Assigned task. In the data that follows, count every line holding the string "decay" and give the count alone.

=== Begin Enclosure ===

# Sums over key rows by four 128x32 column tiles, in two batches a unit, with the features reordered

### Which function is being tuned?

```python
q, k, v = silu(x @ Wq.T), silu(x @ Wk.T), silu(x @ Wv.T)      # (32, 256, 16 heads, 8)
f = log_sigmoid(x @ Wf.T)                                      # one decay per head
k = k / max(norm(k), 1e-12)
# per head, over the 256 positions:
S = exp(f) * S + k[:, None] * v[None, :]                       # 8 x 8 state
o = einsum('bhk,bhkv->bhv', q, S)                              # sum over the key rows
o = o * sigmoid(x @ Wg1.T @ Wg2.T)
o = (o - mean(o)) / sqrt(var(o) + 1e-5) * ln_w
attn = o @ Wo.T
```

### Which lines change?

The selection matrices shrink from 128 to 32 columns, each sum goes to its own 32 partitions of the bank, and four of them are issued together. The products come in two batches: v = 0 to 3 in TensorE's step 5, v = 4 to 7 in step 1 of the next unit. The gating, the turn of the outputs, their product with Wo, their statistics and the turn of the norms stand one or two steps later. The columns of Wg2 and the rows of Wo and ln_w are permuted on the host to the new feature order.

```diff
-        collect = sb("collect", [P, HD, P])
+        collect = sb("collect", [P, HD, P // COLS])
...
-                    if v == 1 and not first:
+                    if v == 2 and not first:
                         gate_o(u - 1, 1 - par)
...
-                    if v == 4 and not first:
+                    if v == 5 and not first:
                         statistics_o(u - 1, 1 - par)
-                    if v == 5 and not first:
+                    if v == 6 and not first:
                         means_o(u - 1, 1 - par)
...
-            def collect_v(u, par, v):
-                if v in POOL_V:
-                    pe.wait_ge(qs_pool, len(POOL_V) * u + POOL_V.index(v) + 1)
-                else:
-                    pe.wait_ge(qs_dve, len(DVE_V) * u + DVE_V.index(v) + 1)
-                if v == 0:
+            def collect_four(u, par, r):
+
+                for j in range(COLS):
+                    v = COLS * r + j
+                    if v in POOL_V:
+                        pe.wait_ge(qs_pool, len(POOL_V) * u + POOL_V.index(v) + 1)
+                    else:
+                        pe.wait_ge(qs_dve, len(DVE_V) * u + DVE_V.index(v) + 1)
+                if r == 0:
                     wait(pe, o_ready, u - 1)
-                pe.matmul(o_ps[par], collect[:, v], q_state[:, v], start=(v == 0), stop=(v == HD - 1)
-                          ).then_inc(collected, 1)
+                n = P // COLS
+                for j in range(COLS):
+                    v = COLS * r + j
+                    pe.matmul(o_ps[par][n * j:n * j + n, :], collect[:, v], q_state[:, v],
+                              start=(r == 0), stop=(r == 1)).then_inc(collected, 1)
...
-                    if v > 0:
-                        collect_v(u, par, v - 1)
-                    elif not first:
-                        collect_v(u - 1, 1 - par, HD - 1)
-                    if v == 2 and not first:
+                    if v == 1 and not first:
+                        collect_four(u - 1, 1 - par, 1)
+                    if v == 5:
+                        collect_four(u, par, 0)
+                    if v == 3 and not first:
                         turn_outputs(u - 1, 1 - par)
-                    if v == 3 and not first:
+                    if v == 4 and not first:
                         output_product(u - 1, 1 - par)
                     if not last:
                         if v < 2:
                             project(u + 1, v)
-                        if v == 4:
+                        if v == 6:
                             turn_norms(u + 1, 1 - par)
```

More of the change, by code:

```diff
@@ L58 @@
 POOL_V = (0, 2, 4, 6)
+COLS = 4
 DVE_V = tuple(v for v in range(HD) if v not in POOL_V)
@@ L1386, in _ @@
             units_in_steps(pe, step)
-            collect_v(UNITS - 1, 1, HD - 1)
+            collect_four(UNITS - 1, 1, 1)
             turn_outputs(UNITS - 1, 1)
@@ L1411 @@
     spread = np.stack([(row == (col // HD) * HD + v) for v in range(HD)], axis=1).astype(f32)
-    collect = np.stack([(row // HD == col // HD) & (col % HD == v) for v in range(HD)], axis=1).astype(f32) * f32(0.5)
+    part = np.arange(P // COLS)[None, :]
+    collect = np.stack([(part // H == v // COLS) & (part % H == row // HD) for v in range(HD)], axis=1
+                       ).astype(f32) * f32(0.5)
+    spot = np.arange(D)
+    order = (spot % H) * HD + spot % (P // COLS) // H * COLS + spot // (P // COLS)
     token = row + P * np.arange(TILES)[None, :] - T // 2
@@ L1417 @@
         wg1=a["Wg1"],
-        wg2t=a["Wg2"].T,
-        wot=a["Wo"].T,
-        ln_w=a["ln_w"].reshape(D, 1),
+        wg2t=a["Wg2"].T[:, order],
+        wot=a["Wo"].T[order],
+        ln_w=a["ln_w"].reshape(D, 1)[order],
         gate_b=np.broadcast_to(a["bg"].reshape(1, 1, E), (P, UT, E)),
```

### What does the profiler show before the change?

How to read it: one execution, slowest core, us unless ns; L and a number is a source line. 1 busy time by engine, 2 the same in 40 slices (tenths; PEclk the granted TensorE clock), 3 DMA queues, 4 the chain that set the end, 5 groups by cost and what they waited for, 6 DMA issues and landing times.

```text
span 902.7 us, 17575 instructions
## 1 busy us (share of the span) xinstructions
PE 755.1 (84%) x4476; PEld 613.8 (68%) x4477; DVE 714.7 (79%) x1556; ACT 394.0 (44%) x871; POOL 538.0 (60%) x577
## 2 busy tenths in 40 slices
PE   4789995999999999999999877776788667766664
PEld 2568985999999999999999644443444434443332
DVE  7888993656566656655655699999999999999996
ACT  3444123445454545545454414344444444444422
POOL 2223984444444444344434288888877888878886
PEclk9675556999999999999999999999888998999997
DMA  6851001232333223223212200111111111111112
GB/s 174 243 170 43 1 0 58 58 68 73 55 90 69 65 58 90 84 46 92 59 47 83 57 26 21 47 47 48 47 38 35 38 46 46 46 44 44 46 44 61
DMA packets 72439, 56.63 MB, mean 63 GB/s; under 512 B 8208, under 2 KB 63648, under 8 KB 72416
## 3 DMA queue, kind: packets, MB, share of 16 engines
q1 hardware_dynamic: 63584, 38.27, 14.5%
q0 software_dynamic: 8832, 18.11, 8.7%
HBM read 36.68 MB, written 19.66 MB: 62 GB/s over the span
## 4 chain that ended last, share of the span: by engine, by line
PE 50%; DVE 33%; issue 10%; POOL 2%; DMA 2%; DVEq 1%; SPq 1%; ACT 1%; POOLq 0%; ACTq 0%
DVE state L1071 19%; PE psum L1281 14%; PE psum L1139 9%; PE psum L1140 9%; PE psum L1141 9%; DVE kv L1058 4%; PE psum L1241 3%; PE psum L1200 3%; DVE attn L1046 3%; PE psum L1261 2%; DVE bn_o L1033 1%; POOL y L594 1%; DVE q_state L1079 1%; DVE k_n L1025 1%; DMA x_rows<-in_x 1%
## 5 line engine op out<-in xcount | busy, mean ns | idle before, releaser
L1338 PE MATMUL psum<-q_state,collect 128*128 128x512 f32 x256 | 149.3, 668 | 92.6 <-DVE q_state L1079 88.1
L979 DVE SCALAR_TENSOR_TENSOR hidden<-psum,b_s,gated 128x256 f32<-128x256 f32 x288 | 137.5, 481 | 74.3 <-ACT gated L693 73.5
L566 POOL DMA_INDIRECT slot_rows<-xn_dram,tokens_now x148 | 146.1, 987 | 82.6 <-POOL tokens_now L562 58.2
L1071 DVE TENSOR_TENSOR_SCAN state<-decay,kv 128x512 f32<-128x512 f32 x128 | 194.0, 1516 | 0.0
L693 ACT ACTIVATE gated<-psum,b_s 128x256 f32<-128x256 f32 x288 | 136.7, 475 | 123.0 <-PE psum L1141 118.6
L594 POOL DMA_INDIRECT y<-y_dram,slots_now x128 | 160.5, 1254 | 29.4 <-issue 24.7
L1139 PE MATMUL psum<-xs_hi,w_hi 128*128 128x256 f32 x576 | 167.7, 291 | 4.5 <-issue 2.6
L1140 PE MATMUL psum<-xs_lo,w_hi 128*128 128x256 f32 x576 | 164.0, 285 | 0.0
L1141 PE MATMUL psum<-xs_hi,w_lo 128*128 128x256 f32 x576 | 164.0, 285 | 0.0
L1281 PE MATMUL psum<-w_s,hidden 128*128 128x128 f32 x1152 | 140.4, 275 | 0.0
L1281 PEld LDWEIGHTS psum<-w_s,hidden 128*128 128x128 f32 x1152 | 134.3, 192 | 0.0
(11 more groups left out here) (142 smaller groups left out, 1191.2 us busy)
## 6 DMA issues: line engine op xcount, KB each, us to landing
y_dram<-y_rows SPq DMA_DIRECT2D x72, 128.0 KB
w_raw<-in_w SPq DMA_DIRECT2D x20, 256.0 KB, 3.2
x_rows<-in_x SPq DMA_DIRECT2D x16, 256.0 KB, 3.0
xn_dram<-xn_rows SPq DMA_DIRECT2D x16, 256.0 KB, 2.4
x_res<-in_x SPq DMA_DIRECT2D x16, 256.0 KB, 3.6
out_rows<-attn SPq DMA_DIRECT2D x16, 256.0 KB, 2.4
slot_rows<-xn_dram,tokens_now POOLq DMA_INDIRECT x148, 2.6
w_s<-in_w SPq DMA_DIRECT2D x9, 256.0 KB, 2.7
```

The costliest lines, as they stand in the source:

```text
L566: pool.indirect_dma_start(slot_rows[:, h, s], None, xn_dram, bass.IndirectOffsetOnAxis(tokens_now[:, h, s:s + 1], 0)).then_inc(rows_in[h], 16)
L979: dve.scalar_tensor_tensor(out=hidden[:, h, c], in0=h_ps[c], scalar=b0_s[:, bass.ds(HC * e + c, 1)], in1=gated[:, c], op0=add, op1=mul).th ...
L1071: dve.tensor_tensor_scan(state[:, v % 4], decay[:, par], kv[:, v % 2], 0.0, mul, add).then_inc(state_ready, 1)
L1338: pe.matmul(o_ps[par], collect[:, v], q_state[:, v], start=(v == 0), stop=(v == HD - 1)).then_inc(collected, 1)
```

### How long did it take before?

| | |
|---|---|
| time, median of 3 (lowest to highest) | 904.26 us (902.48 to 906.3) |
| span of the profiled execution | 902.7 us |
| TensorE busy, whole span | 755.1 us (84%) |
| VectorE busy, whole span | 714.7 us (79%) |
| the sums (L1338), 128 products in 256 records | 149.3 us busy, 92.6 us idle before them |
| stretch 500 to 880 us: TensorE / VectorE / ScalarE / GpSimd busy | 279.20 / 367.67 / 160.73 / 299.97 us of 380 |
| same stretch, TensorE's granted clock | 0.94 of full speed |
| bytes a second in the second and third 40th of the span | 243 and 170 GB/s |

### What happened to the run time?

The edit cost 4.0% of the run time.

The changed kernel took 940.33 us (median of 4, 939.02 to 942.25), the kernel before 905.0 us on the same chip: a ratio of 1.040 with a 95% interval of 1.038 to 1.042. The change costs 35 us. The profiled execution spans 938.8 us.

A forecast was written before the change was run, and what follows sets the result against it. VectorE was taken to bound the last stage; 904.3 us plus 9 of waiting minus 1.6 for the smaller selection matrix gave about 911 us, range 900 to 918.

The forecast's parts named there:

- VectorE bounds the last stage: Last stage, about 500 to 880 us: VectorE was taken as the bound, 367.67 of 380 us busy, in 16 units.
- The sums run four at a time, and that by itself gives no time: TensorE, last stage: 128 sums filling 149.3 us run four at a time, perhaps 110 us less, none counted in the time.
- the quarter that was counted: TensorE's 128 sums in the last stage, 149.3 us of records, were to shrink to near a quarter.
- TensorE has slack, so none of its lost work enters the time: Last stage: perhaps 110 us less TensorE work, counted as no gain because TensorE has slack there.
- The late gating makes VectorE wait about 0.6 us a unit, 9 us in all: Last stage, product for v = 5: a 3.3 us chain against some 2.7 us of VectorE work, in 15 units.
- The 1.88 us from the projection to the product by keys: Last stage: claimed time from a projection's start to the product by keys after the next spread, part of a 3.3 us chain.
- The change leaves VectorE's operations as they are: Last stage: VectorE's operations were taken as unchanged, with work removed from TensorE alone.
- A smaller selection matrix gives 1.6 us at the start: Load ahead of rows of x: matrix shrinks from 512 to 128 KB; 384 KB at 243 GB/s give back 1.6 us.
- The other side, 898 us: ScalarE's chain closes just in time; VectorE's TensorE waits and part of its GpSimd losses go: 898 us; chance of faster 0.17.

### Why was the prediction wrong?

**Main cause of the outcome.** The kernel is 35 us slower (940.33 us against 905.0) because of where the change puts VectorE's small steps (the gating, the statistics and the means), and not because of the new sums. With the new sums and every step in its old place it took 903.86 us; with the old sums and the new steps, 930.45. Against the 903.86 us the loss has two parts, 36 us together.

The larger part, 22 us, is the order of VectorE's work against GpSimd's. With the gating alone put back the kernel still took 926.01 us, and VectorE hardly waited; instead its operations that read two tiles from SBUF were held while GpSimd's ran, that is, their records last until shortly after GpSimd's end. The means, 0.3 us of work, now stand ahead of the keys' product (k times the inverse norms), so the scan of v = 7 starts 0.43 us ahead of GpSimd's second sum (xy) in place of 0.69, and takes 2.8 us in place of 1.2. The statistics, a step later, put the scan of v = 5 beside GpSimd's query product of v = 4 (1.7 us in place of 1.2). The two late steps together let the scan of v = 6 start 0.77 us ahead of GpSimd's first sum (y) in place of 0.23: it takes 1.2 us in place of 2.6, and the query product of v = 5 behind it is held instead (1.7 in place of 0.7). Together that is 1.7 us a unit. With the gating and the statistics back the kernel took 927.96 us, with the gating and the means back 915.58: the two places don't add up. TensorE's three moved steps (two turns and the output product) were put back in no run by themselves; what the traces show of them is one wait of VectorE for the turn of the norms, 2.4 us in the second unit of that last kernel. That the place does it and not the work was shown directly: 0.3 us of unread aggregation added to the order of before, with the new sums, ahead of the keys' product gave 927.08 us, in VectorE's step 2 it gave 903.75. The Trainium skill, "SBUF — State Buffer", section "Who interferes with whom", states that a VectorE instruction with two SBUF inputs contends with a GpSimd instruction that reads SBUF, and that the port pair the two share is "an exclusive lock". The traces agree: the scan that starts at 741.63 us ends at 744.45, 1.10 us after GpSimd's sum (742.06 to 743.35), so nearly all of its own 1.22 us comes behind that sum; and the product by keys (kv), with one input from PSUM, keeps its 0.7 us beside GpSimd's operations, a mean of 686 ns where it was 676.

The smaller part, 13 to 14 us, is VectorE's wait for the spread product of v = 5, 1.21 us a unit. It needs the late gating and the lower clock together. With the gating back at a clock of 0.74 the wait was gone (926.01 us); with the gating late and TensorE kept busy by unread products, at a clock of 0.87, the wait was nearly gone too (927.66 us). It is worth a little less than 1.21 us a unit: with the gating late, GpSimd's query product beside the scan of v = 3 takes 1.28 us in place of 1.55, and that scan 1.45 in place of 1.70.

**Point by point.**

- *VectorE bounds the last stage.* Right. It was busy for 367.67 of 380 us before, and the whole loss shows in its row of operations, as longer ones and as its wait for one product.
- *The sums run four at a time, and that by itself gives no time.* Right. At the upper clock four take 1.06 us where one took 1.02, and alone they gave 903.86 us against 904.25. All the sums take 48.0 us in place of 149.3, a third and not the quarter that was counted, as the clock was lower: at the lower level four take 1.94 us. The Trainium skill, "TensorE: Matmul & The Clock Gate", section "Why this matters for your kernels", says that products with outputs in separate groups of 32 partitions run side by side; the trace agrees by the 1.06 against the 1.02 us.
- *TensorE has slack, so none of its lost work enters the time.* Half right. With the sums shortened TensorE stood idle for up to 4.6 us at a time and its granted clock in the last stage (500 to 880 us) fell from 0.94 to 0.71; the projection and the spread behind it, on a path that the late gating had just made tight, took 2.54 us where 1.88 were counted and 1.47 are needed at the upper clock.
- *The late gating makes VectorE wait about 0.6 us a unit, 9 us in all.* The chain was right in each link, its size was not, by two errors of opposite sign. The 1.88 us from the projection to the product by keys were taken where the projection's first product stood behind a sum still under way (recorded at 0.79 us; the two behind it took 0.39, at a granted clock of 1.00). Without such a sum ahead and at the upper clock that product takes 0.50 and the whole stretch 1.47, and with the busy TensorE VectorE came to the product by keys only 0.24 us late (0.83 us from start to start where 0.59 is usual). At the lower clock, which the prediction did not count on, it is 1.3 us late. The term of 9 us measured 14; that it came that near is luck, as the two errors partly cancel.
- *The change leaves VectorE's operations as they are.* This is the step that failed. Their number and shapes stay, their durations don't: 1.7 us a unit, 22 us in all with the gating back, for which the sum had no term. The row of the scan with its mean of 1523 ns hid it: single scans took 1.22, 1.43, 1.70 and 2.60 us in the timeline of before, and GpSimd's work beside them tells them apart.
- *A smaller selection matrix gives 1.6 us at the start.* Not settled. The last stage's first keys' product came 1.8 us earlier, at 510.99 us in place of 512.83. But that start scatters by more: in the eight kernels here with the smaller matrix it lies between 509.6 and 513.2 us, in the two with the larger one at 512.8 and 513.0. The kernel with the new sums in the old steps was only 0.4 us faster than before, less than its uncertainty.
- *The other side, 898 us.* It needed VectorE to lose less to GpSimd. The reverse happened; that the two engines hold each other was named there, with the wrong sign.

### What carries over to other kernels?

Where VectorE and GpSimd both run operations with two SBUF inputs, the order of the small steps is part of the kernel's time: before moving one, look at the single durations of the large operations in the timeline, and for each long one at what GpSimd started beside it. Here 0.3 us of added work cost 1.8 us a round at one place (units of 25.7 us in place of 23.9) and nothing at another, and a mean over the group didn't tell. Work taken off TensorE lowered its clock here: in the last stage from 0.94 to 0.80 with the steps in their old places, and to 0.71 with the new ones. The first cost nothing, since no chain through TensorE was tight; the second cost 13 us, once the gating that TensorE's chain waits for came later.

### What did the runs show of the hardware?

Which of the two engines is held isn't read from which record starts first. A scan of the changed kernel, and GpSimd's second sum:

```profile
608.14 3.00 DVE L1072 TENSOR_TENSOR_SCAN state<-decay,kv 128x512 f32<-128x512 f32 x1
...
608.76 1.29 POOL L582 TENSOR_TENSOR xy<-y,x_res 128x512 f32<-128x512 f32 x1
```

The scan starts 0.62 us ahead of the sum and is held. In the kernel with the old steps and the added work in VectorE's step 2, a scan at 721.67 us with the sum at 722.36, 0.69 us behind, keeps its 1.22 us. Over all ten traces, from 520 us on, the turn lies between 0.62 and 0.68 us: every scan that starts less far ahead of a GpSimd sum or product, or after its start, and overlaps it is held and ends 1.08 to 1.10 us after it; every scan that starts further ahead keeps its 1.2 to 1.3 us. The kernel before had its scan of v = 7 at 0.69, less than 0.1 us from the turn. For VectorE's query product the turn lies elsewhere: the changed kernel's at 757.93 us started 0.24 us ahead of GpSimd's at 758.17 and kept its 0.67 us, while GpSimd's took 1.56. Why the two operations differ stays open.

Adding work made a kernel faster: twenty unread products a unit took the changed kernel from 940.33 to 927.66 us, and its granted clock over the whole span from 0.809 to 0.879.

=== End Enclosure ===

Result. 4